■ **Assigned task**: Every line in the listing below from the one with "6. Ties. ACT" through the one with "moves to DVE." is to be reproduced exactly, both ends included; leave out the rest.
*** Material shown
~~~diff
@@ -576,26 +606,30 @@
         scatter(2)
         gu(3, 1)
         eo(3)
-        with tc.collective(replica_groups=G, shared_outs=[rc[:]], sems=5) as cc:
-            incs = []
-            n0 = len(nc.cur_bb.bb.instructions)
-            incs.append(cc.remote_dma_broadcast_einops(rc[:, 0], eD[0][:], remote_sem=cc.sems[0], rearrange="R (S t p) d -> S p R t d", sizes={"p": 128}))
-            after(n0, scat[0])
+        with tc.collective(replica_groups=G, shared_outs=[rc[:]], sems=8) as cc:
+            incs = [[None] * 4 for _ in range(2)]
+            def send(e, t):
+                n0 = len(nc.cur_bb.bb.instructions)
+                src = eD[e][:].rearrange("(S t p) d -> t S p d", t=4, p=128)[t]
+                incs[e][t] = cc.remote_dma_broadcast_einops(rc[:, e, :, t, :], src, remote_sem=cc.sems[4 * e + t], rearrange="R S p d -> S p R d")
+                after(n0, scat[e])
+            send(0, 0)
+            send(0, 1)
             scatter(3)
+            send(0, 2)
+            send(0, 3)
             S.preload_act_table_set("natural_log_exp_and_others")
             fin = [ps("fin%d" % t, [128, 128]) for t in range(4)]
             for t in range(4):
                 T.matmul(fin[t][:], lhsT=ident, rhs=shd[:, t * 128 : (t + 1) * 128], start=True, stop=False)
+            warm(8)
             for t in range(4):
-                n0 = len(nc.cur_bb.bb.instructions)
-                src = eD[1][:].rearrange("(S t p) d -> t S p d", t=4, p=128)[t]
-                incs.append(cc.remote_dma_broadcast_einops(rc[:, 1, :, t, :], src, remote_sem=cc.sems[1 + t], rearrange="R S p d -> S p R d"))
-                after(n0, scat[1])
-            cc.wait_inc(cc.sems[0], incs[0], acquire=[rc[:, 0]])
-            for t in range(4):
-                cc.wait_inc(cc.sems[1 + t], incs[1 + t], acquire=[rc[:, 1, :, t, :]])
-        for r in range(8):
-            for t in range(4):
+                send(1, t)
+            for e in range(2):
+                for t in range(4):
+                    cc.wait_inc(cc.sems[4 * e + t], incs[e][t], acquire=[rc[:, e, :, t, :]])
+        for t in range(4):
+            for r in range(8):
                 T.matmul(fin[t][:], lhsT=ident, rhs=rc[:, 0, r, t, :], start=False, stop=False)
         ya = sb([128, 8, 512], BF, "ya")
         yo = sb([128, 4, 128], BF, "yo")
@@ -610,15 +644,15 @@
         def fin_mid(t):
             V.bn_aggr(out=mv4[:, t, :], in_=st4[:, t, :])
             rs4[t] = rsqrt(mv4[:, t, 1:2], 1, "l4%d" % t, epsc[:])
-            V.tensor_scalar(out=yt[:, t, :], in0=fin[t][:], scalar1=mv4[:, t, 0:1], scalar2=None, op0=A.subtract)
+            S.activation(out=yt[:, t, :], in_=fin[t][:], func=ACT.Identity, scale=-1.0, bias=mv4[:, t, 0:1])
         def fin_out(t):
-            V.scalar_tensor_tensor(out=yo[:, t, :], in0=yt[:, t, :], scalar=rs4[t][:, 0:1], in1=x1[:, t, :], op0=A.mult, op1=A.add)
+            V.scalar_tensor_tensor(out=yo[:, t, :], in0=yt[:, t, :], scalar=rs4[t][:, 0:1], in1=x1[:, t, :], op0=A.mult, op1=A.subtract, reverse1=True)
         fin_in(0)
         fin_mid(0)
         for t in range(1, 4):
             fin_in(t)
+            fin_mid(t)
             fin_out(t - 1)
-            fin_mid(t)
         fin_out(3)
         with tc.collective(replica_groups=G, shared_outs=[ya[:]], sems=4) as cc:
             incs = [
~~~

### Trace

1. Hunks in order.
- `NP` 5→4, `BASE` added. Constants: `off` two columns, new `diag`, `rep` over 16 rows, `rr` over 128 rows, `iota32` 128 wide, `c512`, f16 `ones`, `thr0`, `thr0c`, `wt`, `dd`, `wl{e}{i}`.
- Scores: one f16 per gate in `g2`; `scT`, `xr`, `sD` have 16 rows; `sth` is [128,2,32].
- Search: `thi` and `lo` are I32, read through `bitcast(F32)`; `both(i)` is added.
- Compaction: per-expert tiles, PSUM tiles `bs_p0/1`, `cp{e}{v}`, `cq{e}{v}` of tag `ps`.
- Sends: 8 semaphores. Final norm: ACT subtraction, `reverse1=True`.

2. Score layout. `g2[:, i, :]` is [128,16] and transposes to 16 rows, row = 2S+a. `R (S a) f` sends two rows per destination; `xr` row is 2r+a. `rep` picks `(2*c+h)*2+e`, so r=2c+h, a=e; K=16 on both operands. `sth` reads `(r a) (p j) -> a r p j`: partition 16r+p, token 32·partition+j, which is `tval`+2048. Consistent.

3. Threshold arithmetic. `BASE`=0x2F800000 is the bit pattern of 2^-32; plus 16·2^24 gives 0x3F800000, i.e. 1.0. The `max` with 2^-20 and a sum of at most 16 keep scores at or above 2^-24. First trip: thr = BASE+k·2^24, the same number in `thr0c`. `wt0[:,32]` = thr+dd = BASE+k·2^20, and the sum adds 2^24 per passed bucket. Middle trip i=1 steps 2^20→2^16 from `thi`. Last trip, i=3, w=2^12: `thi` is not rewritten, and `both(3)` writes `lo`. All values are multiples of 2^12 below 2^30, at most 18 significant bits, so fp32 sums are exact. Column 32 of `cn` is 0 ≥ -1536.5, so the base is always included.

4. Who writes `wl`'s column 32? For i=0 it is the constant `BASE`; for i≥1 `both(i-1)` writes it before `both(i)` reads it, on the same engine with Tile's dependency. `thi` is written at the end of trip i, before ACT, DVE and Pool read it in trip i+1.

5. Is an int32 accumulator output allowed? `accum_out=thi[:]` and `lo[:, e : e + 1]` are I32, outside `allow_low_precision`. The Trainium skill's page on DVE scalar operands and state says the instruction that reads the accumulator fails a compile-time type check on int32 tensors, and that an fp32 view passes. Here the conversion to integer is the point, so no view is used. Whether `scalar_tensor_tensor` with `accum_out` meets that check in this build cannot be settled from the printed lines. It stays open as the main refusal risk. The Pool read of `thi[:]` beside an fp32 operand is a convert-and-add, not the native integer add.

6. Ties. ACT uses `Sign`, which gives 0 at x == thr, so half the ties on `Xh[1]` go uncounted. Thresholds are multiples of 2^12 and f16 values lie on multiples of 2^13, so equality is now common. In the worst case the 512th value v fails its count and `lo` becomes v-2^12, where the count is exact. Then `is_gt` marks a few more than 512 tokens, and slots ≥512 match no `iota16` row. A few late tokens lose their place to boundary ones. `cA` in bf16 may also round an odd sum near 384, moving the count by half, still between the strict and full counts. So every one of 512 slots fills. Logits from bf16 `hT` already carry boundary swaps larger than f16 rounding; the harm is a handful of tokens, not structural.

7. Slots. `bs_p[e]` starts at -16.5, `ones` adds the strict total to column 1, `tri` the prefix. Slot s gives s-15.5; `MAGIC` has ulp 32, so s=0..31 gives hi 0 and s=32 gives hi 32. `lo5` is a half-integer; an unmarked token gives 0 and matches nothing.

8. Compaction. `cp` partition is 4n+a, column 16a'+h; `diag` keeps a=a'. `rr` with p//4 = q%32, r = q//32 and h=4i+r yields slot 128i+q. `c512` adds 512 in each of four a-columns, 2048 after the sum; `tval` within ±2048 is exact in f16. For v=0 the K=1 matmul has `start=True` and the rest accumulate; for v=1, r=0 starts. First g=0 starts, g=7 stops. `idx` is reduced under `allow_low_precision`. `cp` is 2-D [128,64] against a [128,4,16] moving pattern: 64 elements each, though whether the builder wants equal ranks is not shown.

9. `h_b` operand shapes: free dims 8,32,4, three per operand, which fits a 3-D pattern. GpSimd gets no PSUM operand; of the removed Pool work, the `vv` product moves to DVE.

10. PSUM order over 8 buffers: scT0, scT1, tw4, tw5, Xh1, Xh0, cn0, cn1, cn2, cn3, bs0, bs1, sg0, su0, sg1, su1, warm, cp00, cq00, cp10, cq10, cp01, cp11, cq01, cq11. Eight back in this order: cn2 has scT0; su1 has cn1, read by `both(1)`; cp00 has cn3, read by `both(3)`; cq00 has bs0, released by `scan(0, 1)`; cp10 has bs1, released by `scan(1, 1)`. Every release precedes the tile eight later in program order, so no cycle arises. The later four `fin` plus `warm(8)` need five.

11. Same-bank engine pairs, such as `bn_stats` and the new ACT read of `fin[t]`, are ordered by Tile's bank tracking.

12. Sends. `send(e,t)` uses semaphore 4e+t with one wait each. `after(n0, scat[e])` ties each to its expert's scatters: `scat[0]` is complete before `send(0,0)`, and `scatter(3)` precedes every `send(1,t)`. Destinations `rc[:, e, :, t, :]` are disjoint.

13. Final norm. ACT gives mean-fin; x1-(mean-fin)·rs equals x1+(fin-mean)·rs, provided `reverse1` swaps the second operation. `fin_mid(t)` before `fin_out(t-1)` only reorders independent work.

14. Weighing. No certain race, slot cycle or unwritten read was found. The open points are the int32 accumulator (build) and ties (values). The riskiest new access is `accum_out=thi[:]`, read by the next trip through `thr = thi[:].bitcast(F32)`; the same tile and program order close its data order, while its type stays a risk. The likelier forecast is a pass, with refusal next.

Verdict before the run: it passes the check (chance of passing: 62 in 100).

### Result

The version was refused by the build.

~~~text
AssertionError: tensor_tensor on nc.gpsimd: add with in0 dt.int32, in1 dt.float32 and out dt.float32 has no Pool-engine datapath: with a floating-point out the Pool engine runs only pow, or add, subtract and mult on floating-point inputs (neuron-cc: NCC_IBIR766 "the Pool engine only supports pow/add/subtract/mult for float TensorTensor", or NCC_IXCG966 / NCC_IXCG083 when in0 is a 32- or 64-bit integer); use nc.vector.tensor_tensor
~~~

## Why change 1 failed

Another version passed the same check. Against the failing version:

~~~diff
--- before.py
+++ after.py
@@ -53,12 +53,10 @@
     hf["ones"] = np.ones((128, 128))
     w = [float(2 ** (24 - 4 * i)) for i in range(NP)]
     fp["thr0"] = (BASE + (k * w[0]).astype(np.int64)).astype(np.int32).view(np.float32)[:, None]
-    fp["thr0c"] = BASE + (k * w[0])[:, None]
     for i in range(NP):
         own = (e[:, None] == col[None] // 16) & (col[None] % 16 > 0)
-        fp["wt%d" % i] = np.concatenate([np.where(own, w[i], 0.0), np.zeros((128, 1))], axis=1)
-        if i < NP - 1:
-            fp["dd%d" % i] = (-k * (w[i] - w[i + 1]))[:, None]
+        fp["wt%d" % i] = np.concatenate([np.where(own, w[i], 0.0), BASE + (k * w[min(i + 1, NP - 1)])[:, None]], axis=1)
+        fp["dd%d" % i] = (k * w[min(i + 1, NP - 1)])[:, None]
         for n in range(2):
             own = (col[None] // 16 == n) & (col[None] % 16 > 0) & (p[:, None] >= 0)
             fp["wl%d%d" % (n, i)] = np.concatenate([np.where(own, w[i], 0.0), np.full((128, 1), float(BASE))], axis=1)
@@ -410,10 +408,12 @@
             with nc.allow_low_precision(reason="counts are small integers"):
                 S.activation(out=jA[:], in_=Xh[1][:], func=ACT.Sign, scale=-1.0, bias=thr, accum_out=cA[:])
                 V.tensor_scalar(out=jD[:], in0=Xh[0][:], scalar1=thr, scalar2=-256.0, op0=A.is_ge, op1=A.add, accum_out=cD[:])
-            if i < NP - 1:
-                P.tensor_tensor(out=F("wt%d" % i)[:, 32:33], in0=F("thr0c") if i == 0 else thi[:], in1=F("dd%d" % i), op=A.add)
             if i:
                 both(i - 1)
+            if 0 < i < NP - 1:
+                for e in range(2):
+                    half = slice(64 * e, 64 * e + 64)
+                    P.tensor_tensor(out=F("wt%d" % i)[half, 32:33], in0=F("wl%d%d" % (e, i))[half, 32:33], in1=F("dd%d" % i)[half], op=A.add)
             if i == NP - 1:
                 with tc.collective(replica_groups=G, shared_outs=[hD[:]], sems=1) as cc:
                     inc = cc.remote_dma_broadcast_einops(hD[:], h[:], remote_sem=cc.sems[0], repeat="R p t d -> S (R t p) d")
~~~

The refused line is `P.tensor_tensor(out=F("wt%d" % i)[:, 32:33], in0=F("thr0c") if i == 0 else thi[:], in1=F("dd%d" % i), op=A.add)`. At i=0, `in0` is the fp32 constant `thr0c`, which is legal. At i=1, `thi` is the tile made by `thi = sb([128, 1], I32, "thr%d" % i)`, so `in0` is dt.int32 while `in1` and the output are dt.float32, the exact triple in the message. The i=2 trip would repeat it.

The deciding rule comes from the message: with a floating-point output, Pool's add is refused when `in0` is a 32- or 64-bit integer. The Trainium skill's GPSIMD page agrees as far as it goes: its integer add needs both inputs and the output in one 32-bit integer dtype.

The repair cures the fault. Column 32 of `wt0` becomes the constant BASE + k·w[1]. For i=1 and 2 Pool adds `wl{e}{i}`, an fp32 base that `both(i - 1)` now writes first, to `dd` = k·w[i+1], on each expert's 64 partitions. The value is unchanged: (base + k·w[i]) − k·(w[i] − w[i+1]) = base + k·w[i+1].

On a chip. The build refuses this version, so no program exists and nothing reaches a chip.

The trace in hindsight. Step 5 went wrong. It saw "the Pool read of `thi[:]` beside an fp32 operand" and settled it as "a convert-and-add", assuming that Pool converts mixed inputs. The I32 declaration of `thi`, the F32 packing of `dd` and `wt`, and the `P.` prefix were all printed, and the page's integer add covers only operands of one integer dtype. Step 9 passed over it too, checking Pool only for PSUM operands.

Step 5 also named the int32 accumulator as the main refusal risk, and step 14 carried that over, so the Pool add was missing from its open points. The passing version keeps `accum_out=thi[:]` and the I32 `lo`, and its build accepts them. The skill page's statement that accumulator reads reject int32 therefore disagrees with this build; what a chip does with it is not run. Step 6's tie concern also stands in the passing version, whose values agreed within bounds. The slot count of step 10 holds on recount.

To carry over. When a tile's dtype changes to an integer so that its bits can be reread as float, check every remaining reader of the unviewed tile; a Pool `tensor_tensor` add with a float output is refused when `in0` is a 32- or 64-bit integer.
******
■ **Task response**:
6. Ties. ACT uses `Sign`, which gives 0 at x == thr, so half the ties on `Xh[1]` go uncounted. Thresholds are multiples of 2^12 and f16 values lie on multiples of 2^13, so equality is now common. In the worst case the 512th value v fails its count and `lo` becomes v-2^12, where the count is exact. Then `is_gt` marks a few more than 512 tokens, and slots ≥512 match no `iota16` row. A few late tokens lose their place to boundary ones. `cA` in bf16 may also round an odd sum near 384, moving the count by half, still between the strict and full counts. So every one of 512 slots fills. Logits from bf16 `hT` already carry boundary swaps larger than f16 rounding; the harm is a handful of tokens, not structural.

7. Slots. `bs_p[e]` starts at -16.5, `ones` adds the strict total to column 1, `tri` the prefix. Slot s gives s-15.5; `MAGIC` has ulp 32, so s=0..31 gives hi 0 and s=32 gives hi 32. `lo5` is a half-integer; an unmarked token gives 0 and matches nothing.

8. Compaction. `cp` partition is 4n+a, column 16a'+h; `diag` keeps a=a'. `rr` with p//4 = q%32, r = q//32 and h=4i+r yields slot 128i+q. `c512` adds 512 in each of four a-columns, 2048 after the sum; `tval` within ±2048 is exact in f16. For v=0 the K=1 matmul has `start=True` and the rest accumulate; for v=1, r=0 starts. First g=0 starts, g=7 stops. `idx` is reduced under `allow_low_precision`. `cp` is 2-D [128,64] against a [128,4,16] moving pattern: 64 elements each, though whether the builder wants equal ranks is not shown.

9. `h_b` operand shapes: free dims 8,32,4, three per operand, which fits a 3-D pattern. GpSimd gets no PSUM operand; of the removed Pool work, the `vv` product moves to DVE.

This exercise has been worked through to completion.